┌─ INPUT RECORDS

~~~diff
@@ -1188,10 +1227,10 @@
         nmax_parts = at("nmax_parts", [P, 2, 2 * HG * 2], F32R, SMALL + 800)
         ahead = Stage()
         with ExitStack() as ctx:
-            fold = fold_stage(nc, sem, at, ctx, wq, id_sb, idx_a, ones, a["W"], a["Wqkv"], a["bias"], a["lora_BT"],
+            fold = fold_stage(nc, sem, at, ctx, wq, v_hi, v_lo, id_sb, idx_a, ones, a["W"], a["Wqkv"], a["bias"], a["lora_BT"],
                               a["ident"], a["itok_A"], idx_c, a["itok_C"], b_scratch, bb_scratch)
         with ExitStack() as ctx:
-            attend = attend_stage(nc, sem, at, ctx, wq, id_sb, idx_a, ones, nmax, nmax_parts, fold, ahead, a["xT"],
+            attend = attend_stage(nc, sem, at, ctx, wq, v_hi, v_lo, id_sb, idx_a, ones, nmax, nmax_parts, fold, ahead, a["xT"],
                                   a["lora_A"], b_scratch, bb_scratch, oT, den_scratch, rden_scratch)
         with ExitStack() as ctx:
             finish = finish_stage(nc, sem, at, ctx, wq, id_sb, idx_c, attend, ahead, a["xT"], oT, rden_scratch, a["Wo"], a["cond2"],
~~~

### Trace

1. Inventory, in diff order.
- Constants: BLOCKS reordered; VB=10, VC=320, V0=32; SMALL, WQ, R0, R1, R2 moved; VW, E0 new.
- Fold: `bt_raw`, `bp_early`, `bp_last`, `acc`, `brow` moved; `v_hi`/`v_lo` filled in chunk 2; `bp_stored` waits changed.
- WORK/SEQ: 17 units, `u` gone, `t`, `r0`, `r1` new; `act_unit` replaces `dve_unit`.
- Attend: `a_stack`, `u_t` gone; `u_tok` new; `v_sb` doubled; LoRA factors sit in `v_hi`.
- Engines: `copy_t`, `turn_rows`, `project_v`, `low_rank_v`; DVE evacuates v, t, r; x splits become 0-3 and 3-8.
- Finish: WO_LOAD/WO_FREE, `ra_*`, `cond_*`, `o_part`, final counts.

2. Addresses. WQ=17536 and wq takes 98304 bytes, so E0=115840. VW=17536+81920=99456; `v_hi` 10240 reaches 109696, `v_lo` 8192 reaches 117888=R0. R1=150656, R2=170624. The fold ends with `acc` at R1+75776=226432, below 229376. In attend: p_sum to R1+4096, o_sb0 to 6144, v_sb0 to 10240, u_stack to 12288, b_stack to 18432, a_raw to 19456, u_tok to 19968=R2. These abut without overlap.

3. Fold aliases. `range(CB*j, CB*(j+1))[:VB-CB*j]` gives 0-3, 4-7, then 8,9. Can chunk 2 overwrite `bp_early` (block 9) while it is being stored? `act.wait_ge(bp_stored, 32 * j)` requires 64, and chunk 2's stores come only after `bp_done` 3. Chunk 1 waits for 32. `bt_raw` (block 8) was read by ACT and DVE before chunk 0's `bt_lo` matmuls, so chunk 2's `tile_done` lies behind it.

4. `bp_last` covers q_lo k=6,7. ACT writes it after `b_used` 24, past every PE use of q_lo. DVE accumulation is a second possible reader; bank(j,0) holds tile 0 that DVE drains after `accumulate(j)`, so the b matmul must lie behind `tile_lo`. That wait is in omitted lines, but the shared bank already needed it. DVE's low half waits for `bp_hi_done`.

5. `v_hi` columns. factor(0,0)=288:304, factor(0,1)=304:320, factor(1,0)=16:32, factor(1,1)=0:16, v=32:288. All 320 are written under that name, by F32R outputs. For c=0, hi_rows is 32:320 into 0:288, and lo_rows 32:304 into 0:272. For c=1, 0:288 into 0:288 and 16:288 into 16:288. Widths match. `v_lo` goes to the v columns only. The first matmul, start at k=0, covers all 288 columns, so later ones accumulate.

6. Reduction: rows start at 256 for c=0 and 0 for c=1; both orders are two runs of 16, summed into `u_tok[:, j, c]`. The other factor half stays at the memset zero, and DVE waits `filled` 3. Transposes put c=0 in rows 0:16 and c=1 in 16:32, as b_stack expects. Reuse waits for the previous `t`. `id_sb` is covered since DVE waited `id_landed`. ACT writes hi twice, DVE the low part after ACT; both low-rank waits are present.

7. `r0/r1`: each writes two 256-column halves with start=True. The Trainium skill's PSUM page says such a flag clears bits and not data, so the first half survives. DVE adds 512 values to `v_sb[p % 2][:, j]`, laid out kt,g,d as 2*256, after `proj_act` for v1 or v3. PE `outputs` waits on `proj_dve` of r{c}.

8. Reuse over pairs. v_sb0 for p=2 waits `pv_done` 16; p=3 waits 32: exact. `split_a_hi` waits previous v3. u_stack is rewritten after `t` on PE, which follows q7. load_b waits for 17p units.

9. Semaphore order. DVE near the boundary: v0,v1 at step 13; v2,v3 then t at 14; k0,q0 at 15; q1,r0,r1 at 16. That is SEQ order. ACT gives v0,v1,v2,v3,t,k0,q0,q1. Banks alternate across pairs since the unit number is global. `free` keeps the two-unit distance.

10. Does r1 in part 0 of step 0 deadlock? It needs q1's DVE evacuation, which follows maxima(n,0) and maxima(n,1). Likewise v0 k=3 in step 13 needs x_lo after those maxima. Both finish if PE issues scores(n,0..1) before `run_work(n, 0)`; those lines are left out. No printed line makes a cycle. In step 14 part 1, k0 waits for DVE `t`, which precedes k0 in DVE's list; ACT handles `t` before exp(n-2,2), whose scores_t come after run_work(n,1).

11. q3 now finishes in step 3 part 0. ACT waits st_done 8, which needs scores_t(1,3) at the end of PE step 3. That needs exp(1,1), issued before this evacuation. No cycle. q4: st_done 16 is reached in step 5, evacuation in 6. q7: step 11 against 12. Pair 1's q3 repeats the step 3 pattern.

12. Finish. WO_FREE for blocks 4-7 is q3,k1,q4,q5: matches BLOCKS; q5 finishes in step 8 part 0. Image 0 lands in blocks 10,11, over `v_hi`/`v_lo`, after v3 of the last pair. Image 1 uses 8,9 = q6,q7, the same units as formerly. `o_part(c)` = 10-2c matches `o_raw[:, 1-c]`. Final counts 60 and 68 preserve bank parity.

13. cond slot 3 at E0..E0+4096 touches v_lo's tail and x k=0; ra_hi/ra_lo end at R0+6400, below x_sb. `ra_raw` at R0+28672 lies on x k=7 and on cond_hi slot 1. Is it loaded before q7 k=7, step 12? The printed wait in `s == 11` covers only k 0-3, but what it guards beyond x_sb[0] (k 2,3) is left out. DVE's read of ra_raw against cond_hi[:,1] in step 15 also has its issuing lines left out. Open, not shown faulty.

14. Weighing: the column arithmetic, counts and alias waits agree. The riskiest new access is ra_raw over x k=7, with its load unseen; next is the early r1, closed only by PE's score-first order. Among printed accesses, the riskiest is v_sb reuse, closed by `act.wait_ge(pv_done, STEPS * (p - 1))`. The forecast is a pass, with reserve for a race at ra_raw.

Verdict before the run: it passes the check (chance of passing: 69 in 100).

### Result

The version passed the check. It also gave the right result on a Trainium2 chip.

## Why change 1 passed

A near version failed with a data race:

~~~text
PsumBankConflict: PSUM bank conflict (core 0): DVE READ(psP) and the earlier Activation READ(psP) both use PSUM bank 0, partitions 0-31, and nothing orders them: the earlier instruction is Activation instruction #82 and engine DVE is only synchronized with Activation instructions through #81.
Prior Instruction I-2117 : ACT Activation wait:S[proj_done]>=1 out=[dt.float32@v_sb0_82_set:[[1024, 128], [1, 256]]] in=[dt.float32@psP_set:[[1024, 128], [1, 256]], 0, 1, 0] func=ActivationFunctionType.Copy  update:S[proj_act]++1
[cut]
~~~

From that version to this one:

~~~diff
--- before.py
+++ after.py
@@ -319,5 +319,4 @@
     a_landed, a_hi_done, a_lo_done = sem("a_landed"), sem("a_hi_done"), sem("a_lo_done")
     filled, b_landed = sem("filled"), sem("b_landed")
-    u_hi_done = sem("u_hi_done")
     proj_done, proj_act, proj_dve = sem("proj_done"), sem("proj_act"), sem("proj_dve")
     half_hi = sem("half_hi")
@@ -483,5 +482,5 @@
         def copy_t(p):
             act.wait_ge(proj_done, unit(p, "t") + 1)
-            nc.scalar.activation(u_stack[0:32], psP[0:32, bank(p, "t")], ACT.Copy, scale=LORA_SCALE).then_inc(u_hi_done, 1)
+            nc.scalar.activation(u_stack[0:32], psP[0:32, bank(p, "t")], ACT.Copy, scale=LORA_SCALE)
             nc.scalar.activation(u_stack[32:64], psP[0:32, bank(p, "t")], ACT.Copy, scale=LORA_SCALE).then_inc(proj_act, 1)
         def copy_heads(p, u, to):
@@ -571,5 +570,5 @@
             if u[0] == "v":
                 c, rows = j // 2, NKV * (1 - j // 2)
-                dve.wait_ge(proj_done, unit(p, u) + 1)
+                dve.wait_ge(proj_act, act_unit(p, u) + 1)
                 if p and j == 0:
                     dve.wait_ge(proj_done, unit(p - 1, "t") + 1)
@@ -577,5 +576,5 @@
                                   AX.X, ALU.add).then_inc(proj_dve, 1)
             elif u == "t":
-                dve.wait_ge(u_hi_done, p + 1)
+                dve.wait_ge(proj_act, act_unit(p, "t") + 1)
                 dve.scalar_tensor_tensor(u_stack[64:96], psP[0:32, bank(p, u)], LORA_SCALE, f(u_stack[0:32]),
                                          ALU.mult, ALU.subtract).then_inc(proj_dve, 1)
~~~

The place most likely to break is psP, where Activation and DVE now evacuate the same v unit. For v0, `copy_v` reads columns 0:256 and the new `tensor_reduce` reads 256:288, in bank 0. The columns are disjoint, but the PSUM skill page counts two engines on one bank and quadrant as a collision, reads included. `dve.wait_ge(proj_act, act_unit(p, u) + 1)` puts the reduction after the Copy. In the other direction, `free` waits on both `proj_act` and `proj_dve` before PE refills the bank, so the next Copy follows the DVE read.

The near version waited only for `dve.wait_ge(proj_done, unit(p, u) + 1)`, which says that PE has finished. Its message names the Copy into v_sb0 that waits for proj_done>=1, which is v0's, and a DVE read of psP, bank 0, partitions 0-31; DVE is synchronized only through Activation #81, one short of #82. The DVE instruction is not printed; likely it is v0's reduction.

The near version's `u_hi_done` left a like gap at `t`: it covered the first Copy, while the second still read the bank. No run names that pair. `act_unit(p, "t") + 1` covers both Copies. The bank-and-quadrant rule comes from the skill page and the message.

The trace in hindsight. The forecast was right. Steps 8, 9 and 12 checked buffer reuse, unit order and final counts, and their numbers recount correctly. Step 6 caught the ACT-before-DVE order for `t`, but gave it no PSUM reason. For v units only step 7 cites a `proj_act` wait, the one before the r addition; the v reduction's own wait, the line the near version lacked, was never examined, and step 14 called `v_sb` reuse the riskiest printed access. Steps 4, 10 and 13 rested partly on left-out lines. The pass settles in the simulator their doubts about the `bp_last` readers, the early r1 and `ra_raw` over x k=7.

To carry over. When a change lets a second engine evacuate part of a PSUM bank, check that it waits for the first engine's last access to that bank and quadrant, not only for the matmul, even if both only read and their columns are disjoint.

└─

TASK DESCRIPTION | State the number of lines in these entries that include the string "gone". Provide nothing beyond that number.

RESULT OF THIS TASK | 2